Recorded data:
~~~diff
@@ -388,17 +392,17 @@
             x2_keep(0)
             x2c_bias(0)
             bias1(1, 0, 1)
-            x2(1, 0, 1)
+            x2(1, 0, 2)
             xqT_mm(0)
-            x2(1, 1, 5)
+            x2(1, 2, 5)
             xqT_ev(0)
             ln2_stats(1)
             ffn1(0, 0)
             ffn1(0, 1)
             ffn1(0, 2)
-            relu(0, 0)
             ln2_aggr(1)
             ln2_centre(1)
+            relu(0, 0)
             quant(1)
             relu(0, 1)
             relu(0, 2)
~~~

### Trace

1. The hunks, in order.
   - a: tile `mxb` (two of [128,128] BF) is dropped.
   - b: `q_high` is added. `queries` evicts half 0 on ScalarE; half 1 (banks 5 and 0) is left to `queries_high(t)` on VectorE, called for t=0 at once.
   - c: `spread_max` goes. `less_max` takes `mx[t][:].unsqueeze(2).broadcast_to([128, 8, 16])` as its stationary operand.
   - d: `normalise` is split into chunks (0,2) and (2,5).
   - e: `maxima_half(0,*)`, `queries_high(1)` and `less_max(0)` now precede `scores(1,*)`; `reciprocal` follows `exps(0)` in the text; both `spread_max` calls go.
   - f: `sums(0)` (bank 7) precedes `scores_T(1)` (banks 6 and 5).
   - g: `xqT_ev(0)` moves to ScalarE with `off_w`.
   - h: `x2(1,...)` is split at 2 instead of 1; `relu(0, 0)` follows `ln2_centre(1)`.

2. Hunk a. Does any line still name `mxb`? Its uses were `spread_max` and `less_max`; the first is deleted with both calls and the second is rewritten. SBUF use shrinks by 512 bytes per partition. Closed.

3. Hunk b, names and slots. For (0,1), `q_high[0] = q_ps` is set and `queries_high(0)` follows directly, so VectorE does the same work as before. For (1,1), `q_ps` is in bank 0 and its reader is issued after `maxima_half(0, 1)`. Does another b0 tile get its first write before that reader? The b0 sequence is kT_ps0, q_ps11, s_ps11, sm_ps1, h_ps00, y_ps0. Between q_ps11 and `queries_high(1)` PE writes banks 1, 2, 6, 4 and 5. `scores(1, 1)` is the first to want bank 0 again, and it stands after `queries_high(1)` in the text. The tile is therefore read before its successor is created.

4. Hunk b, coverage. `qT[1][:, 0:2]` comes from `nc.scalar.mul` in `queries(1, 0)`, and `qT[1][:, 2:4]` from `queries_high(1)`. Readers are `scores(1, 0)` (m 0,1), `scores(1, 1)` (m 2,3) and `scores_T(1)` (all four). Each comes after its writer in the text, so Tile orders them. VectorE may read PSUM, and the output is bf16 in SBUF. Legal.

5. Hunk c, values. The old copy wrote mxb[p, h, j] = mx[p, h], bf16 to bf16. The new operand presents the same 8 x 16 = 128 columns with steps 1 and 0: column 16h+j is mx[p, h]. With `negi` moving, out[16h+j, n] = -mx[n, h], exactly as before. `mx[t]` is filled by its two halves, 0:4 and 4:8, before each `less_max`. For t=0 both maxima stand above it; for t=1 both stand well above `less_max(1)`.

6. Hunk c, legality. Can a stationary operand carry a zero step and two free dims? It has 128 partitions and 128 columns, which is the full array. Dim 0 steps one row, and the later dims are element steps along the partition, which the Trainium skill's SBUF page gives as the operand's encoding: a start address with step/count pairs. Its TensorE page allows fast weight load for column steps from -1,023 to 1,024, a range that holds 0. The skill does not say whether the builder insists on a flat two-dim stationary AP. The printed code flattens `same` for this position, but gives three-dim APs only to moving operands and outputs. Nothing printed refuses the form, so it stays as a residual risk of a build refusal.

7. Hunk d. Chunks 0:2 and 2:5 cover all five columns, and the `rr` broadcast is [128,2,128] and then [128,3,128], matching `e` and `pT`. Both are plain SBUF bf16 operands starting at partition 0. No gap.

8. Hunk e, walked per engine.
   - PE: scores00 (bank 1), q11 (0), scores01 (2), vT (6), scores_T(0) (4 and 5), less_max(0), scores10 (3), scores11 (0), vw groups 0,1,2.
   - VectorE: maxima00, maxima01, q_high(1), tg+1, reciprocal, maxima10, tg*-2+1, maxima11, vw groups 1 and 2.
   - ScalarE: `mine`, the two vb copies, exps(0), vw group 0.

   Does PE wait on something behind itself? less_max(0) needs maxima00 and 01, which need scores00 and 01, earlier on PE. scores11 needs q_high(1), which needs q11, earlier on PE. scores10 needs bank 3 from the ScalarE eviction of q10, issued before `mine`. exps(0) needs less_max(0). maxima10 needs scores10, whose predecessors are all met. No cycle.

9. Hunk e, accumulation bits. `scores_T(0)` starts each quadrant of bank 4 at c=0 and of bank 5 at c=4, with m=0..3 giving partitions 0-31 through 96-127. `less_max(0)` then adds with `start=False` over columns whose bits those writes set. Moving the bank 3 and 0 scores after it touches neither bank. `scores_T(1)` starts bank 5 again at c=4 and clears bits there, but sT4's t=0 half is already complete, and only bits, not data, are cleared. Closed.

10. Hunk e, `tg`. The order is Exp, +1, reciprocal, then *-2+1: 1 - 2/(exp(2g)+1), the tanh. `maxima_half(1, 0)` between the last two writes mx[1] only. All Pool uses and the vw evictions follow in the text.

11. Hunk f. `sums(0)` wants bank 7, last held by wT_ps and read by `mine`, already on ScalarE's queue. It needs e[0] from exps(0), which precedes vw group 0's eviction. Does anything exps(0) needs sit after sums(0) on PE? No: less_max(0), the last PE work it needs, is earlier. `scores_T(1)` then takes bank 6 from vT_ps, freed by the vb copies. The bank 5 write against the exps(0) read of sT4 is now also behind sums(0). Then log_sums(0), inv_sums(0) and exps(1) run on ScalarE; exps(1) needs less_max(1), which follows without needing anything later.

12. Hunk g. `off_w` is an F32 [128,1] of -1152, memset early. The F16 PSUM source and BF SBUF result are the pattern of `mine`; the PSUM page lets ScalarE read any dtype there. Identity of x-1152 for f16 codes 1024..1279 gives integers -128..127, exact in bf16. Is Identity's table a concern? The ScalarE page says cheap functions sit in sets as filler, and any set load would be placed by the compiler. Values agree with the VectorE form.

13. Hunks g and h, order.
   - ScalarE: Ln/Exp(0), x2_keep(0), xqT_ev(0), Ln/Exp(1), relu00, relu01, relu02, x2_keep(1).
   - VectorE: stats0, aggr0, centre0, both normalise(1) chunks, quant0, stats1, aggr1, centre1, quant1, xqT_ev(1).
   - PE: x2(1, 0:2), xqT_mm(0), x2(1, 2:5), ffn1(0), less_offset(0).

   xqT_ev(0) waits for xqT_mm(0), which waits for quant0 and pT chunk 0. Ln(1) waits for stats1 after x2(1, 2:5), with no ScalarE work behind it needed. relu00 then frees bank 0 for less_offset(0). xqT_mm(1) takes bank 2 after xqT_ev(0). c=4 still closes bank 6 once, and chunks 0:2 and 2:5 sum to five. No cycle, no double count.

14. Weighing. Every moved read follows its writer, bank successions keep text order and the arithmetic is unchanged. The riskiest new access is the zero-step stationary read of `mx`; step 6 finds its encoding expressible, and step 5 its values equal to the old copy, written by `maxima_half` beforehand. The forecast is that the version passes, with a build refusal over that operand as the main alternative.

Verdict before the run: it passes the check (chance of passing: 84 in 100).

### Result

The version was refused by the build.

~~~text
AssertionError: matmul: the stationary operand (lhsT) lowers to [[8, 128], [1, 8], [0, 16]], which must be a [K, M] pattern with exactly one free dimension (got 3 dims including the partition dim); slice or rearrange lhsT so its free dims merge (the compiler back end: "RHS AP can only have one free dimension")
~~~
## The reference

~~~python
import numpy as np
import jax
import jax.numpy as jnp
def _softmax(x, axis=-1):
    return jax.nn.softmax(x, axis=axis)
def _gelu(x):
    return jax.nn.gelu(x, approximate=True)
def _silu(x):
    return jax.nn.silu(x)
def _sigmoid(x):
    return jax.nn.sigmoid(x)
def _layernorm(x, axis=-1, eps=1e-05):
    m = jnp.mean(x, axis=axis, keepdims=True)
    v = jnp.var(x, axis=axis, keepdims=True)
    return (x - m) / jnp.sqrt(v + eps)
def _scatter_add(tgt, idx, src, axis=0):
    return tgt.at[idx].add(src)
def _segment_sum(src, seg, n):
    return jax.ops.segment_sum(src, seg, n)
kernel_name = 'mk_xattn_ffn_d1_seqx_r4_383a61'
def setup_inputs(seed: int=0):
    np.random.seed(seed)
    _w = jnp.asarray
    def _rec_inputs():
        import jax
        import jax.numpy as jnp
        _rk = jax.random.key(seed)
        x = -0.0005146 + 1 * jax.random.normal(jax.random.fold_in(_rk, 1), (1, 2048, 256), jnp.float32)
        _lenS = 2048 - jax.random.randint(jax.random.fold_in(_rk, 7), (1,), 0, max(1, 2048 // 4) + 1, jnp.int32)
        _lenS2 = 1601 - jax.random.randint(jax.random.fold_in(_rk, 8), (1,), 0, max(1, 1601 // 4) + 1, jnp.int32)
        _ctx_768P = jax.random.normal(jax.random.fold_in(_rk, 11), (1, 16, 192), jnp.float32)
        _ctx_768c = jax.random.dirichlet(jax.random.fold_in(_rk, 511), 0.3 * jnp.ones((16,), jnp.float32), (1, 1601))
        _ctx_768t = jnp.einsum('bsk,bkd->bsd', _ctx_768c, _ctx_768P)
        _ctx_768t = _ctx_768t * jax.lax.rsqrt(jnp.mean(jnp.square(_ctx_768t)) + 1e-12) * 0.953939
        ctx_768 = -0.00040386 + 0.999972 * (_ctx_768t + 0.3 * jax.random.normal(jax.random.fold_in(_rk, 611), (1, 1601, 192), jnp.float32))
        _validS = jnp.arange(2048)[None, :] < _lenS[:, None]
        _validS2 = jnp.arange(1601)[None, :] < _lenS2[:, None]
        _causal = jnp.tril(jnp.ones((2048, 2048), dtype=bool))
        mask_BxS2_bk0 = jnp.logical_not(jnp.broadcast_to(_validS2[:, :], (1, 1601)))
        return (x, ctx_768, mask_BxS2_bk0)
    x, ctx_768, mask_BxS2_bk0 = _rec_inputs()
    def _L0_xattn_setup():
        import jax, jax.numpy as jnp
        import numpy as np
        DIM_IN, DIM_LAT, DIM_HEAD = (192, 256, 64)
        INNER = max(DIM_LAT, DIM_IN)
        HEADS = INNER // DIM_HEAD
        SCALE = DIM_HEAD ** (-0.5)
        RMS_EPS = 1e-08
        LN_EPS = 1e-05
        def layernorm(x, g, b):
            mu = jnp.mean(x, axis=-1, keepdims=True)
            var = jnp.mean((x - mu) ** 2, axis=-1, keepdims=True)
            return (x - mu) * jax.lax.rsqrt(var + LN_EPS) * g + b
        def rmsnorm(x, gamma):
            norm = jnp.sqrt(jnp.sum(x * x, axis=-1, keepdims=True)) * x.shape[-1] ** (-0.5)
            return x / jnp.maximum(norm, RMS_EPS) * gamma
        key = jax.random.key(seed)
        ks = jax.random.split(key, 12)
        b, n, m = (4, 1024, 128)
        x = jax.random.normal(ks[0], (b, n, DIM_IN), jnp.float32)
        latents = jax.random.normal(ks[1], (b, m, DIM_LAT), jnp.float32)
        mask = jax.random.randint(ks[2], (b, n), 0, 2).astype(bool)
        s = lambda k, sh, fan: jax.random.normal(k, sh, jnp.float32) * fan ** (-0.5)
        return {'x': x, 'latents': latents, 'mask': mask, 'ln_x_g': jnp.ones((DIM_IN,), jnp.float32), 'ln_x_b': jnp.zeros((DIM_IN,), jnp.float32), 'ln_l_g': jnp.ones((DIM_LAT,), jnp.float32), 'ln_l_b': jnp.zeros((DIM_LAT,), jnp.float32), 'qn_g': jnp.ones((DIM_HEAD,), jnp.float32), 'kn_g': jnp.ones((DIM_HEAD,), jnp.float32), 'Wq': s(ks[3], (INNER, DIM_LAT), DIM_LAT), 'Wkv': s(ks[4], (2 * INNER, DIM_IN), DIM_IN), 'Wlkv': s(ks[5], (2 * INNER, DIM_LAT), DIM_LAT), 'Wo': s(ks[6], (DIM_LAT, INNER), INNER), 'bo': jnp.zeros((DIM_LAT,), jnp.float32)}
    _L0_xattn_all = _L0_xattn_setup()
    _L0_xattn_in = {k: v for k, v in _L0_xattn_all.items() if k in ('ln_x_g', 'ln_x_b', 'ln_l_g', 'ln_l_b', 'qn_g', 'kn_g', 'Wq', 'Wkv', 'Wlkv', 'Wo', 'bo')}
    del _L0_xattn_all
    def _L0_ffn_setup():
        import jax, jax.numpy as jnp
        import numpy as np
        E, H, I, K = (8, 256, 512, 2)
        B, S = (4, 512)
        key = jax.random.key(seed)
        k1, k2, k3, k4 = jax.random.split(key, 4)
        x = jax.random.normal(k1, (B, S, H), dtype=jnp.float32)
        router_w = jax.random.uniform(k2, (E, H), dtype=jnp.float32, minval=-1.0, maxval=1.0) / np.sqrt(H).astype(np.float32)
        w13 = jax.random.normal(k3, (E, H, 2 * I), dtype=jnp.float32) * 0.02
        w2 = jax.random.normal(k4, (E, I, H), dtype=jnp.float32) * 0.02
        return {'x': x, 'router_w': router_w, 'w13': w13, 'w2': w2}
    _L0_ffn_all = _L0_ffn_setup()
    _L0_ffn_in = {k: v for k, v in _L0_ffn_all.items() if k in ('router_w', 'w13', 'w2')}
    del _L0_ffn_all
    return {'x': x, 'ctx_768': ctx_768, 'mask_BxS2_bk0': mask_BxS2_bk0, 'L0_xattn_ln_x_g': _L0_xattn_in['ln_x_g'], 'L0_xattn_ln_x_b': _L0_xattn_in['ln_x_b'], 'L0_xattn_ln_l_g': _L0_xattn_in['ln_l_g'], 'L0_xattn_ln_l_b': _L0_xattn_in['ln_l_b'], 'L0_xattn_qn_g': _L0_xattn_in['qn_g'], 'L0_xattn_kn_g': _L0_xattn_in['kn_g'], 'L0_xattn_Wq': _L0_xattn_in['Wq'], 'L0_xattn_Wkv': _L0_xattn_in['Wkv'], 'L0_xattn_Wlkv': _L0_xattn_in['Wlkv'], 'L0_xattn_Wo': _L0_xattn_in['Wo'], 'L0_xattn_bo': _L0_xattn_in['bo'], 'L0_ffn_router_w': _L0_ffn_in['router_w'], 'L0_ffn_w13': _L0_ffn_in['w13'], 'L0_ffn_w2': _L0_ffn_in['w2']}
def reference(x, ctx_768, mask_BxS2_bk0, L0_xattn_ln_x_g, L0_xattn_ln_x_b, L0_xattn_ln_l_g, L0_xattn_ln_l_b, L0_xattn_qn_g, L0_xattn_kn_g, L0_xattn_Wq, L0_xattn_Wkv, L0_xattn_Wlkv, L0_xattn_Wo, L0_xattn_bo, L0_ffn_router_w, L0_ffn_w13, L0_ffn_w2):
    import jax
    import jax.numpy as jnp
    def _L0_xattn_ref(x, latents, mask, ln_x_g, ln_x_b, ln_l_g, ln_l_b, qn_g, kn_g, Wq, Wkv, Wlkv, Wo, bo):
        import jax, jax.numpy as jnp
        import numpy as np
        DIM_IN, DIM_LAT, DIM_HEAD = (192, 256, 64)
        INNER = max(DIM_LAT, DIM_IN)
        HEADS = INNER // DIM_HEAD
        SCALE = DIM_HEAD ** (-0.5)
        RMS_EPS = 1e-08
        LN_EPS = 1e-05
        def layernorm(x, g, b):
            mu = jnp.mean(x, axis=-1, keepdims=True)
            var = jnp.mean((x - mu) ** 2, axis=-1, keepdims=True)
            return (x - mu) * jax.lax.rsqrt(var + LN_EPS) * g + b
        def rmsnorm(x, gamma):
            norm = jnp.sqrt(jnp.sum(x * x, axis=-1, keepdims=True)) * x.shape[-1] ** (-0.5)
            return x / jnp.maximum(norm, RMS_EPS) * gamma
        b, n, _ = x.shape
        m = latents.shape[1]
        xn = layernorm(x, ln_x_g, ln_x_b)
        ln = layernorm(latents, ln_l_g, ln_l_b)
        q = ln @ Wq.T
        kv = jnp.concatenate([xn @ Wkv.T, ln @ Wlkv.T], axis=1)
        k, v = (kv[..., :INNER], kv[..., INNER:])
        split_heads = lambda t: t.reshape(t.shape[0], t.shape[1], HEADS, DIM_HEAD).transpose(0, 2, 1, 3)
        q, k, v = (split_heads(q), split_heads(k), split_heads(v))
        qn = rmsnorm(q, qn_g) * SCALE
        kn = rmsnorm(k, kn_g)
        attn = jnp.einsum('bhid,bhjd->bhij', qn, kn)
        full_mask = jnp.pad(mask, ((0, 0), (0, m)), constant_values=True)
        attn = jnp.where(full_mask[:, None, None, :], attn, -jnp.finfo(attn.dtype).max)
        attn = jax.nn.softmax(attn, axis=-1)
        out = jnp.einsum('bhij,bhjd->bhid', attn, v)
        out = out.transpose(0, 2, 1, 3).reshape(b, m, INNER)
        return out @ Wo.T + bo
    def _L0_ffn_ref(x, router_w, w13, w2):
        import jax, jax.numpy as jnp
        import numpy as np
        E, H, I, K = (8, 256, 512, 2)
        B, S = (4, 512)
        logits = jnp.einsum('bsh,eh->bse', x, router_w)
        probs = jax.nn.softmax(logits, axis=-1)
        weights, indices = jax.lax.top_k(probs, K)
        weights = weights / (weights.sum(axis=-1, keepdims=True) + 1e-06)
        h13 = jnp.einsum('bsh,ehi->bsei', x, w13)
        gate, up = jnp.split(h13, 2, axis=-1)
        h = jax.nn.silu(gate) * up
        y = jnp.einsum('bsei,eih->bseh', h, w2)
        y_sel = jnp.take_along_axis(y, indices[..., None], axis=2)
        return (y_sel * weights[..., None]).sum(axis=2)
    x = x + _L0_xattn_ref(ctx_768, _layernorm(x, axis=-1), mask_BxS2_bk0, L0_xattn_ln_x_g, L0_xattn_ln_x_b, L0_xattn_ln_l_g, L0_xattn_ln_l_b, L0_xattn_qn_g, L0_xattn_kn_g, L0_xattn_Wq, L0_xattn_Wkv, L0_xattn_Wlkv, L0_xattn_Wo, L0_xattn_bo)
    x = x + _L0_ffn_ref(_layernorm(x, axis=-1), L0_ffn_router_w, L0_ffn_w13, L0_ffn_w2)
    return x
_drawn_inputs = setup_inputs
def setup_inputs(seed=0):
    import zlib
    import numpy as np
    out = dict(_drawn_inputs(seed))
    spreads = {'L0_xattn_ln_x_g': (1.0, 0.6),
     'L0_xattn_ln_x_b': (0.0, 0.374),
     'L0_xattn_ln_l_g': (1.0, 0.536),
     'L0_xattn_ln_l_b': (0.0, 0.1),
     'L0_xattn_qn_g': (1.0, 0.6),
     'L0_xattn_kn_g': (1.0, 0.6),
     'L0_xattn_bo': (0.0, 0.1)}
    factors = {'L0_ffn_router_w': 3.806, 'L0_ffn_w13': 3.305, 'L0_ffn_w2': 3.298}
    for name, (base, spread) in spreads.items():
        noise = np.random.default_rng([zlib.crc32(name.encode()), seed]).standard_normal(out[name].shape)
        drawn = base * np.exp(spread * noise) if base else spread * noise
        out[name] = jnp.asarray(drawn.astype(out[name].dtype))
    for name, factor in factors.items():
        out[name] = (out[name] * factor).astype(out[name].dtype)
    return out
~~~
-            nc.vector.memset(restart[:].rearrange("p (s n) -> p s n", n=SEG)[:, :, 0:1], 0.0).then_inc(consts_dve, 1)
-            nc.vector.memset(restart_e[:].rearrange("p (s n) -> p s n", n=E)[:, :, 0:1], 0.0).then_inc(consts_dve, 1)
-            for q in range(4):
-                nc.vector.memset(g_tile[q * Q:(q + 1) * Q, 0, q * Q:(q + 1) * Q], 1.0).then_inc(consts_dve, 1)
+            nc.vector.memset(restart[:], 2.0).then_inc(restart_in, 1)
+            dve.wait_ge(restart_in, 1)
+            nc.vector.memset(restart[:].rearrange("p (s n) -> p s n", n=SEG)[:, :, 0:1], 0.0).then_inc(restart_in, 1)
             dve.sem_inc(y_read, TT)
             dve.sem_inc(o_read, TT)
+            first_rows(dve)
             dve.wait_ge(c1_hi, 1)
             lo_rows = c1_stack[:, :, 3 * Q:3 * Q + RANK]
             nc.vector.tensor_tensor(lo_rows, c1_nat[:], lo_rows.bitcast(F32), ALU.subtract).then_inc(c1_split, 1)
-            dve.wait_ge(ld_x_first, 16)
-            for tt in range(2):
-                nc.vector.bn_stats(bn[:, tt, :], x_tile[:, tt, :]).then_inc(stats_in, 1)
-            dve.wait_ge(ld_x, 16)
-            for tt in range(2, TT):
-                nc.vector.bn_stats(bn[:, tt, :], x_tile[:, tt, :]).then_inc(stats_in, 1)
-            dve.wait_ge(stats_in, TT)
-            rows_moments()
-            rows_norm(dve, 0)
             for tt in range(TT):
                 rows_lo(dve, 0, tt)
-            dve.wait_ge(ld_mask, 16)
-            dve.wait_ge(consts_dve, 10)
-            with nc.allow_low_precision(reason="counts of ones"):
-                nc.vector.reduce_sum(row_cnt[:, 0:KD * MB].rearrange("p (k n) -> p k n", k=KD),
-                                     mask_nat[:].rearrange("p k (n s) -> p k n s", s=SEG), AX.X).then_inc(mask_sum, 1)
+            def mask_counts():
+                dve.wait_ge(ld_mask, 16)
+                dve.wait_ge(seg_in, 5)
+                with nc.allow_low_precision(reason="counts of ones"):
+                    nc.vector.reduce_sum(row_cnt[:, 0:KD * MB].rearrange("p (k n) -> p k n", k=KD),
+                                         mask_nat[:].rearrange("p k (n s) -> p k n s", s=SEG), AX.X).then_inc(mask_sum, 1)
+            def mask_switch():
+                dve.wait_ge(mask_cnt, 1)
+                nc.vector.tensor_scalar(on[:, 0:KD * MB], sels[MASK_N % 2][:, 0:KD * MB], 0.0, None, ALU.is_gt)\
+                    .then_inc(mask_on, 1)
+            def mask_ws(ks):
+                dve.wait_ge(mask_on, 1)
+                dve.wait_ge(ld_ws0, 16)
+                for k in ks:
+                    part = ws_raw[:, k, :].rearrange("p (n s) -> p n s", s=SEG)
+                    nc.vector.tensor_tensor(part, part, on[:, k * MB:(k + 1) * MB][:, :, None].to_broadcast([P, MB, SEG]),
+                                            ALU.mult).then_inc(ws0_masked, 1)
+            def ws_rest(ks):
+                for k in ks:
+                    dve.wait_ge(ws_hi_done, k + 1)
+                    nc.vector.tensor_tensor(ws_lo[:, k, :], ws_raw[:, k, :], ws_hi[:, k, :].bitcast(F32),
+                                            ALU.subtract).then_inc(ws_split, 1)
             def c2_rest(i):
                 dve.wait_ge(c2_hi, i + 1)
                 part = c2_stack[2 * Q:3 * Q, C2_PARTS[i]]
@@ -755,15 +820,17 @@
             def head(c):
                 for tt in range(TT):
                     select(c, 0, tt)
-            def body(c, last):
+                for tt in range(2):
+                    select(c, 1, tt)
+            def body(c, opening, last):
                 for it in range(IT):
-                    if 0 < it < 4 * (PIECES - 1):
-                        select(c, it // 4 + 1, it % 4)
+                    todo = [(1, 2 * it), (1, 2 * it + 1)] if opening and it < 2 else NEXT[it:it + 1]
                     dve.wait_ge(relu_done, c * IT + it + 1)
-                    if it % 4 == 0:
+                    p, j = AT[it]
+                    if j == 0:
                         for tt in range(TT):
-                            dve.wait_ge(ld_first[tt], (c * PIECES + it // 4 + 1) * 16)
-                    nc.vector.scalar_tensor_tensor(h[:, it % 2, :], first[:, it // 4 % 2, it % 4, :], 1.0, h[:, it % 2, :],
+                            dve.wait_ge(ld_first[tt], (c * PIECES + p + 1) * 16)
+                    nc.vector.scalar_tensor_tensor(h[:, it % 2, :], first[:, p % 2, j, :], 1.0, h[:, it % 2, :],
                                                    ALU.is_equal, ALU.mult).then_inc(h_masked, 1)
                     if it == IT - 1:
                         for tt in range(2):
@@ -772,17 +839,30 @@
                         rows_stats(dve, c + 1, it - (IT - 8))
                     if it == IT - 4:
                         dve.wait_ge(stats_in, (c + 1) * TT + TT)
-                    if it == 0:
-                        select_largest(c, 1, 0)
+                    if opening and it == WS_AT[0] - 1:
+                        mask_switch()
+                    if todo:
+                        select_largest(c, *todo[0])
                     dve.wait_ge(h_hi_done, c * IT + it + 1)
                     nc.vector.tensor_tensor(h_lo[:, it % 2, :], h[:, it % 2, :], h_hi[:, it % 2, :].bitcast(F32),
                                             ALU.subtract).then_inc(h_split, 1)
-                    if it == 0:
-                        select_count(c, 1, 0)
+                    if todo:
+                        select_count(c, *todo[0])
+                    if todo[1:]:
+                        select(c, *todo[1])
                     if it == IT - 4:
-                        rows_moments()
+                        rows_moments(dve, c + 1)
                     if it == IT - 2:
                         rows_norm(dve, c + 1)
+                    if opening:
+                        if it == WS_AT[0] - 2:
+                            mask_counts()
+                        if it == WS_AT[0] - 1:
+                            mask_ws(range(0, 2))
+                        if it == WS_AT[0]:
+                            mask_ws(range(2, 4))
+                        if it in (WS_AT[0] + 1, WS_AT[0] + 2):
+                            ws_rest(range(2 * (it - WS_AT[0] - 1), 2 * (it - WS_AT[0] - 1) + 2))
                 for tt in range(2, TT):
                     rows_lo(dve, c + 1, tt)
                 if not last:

- _Task directions_
Starting with the first line of the data above, copy each line exactly until you reach the line with "2. Hunk a. Does"; include that line as well.

- _Exercise answer_
~~~diff
@@ -388,17 +392,17 @@
             x2_keep(0)
             x2c_bias(0)
             bias1(1, 0, 1)
-            x2(1, 0, 1)
+            x2(1, 0, 2)
             xqT_mm(0)
-            x2(1, 1, 5)
+            x2(1, 2, 5)
             xqT_ev(0)
             ln2_stats(1)
             ffn1(0, 0)
             ffn1(0, 1)
             ffn1(0, 2)
-            relu(0, 0)
             ln2_aggr(1)
             ln2_centre(1)
+            relu(0, 0)
             quant(1)
             relu(0, 1)
             relu(0, 2)
~~~

### Trace

1. The hunks, in order.
   - a: tile `mxb` (two of [128,128] BF) is dropped.
   - b: `q_high` is added. `queries` evicts half 0 on ScalarE; half 1 (banks 5 and 0) is left to `queries_high(t)` on VectorE, called for t=0 at once.
   - c: `spread_max` goes. `less_max` takes `mx[t][:].unsqueeze(2).broadcast_to([128, 8, 16])` as its stationary operand.
   - d: `normalise` is split into chunks (0,2) and (2,5).
   - e: `maxima_half(0,*)`, `queries_high(1)` and `less_max(0)` now precede `scores(1,*)`; `reciprocal` follows `exps(0)` in the text; both `spread_max` calls go.
   - f: `sums(0)` (bank 7) precedes `scores_T(1)` (banks 6 and 5).
   - g: `xqT_ev(0)` moves to ScalarE with `off_w`.
   - h: `x2(1,...)` is split at 2 instead of 1; `relu(0, 0)` follows `ln2_centre(1)`.

2. Hunk a. Does any line still name `mxb`? Its uses were `spread_max` and `less_max`; the first is deleted with both calls and the second is rewritten. SBUF use shrinks by 512 bytes per partition. Closed.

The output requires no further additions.